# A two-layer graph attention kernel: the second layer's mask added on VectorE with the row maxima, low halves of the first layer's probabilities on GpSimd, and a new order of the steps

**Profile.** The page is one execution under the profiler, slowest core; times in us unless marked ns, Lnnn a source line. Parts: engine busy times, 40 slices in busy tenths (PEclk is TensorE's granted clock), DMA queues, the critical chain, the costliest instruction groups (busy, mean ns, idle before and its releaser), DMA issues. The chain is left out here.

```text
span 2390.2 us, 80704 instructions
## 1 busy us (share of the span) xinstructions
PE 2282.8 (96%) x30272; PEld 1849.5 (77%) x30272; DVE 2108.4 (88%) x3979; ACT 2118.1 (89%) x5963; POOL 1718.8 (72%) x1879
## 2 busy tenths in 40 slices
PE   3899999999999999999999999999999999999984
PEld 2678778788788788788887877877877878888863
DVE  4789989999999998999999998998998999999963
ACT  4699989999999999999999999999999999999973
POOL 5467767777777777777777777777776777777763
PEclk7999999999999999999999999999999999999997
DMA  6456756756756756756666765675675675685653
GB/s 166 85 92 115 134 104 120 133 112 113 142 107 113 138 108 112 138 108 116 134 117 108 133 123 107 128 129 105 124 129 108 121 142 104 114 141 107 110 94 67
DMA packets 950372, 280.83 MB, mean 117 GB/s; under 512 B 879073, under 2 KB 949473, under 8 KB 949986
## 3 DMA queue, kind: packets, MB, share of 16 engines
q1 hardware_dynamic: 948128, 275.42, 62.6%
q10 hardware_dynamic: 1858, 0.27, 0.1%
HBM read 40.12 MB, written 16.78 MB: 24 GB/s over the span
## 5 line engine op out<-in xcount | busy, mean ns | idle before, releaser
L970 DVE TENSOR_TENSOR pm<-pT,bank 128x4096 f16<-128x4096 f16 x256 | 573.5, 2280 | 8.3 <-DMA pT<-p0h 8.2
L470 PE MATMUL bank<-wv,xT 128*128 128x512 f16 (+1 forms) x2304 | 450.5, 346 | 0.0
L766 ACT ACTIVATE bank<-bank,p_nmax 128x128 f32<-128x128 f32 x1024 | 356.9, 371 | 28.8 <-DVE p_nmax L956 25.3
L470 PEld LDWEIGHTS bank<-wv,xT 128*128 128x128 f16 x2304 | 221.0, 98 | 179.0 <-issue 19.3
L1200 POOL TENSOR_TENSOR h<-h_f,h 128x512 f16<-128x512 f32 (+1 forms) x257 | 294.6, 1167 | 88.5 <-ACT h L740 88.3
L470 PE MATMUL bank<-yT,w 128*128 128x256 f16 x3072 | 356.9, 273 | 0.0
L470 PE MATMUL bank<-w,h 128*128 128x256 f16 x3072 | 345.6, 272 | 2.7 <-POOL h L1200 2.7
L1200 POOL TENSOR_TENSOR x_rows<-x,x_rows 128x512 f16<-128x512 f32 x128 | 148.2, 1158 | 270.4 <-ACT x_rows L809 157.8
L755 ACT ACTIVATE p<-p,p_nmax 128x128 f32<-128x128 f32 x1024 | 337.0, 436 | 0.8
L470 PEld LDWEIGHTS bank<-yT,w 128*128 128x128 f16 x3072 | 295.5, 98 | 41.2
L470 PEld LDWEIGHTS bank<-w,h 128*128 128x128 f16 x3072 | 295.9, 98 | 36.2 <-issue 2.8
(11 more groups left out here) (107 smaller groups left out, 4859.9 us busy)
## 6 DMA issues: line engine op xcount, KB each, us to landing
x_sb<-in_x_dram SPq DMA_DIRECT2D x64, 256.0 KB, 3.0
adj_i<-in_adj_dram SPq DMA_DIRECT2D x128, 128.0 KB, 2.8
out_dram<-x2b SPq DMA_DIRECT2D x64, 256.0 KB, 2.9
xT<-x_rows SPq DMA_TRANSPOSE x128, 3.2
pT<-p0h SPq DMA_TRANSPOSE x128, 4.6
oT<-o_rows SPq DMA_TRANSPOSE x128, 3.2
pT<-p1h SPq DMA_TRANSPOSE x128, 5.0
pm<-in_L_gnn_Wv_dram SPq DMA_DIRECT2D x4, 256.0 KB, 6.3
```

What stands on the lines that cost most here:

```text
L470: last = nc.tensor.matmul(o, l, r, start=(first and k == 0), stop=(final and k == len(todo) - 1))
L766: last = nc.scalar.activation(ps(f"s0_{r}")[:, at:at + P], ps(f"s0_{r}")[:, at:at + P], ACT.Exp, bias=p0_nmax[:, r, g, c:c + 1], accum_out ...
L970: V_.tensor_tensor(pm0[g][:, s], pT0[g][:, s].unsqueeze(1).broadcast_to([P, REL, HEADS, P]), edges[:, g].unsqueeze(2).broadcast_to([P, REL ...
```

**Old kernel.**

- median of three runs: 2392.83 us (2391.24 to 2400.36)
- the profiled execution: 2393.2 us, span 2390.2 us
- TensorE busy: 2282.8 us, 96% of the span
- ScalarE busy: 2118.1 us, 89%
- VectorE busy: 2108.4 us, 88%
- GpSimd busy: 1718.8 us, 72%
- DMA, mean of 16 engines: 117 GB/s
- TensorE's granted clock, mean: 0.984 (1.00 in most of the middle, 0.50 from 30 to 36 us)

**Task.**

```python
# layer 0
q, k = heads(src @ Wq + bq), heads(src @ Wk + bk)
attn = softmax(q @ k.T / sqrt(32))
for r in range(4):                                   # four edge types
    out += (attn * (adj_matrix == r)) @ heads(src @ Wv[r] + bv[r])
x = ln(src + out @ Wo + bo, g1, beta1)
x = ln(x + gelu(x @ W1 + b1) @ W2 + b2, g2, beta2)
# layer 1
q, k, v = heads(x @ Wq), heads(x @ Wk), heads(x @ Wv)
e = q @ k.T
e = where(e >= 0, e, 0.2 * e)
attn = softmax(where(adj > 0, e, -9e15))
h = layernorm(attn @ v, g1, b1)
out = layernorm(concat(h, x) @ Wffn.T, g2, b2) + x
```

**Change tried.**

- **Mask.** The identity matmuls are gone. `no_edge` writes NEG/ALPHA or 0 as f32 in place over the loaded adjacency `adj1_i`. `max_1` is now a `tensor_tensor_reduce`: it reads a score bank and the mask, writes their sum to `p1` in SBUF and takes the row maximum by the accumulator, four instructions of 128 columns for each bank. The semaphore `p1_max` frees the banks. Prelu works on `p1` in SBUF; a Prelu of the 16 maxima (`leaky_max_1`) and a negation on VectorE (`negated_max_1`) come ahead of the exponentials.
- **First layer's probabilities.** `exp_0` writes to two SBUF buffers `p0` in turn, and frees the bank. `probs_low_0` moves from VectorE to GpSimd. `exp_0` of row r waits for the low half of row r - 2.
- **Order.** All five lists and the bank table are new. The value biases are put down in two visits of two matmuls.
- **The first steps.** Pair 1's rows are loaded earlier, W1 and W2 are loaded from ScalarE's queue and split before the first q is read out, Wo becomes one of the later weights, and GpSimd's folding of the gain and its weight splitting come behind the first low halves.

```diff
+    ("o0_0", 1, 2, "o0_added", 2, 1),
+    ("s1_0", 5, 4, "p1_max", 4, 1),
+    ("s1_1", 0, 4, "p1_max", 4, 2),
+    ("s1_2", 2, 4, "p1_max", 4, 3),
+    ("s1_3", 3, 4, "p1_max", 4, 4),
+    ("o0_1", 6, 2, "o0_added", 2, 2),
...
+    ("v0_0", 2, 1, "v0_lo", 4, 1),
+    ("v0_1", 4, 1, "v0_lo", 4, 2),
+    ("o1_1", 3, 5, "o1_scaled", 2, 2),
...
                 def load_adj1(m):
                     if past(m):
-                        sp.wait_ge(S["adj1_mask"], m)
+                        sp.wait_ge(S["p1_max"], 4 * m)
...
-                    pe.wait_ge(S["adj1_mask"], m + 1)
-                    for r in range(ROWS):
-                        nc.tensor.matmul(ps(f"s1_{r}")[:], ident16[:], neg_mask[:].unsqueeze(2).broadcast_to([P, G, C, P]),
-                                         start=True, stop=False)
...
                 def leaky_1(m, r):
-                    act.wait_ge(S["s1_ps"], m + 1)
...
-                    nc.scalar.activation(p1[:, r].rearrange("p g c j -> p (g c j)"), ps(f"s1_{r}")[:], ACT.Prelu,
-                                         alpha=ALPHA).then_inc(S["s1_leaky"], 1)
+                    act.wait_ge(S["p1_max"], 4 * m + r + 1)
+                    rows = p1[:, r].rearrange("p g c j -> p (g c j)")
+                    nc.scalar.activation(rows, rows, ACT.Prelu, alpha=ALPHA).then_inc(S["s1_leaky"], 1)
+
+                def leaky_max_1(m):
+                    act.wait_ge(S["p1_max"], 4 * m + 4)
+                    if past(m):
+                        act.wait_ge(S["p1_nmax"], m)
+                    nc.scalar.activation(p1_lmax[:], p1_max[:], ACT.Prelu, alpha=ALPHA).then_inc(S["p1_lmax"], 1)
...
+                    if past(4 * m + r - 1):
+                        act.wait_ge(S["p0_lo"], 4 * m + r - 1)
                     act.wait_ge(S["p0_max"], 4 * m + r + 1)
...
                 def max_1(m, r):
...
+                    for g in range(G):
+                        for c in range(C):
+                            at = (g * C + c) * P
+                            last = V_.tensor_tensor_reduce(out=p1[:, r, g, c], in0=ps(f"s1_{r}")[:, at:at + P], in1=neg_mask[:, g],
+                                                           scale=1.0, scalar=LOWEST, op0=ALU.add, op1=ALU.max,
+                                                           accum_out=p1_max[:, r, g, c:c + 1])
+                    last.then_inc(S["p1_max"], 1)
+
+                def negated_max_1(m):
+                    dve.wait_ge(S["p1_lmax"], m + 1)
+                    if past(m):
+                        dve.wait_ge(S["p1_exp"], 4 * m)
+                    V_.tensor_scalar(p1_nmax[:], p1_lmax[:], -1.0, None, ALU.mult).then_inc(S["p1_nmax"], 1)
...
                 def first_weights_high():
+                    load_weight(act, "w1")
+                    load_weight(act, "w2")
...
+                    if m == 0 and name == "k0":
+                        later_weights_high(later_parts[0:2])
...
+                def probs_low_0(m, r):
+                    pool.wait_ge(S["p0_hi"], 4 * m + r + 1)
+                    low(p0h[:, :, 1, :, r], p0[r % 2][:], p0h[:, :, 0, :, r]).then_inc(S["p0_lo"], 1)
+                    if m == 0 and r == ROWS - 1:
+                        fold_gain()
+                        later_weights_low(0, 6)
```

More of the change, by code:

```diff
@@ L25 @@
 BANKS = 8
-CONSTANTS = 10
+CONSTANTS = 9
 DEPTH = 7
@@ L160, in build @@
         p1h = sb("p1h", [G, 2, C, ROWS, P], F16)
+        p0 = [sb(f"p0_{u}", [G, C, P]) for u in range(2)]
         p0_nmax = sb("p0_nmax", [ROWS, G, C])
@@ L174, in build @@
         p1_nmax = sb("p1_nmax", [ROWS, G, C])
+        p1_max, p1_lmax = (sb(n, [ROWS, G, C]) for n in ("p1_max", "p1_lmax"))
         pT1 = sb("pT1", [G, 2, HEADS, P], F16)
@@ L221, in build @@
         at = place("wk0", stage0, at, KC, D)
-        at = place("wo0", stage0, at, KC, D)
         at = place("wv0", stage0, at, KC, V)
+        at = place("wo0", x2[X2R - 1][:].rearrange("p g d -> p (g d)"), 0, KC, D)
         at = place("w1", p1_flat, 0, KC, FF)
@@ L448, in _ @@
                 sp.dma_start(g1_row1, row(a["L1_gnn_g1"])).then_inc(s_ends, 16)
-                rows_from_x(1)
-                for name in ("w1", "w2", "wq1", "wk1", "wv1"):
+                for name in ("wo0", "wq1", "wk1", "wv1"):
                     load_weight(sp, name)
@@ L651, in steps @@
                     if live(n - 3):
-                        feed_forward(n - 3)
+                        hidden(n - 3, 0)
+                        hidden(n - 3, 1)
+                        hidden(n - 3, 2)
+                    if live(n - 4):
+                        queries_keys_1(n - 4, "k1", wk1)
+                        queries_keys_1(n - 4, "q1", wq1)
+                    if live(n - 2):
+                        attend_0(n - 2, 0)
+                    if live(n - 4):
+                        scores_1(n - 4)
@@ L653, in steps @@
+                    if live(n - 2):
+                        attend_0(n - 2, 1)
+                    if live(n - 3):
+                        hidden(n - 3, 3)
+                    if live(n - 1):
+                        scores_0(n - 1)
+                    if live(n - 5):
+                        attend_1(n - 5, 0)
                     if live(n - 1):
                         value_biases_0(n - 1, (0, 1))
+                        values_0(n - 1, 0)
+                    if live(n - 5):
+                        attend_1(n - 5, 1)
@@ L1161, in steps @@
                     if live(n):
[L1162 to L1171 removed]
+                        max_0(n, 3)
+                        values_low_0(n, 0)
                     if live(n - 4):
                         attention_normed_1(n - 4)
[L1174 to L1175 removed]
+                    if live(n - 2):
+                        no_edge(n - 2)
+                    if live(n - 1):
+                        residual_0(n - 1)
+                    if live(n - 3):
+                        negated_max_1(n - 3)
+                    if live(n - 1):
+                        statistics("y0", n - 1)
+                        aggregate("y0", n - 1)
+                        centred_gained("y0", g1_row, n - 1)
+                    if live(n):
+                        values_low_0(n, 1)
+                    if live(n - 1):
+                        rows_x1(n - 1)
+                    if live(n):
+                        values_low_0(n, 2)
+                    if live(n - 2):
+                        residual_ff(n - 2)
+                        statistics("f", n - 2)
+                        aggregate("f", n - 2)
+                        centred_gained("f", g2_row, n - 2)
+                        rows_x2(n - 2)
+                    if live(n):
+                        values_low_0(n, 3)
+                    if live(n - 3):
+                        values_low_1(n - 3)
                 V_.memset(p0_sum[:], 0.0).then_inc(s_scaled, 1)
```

==============================

Copy out every line from the material above where the string "VectorE" turns up.

◆ **ANSWER AREA**
# A two-layer graph attention kernel: the second layer's mask added on VectorE with the row maxima, low halves of the first layer's probabilities on GpSimd, and a new order of the steps
- VectorE busy: 2108.4 us, 88%
- **Mask.** The identity matmuls are gone. `no_edge` writes NEG/ALPHA or 0 as f32 in place over the loaded adjacency `adj1_i`. `max_1` is now a `tensor_tensor_reduce`: it reads a score bank and the mask, writes their sum to `p1` in SBUF and takes the row maximum by the accumulator, four instructions of 128 columns for each bank. The semaphore `p1_max` frees the banks. Prelu works on `p1` in SBUF; a Prelu of the 16 maxima (`leaky_max_1`) and a negation on VectorE (`negated_max_1`) come ahead of the exponentials.
- **First layer's probabilities.** `exp_0` writes to two SBUF buffers `p0` in turn, and frees the bank. `probs_low_0` moves from VectorE to GpSimd. `exp_0` of row r waits for the low half of row r - 2.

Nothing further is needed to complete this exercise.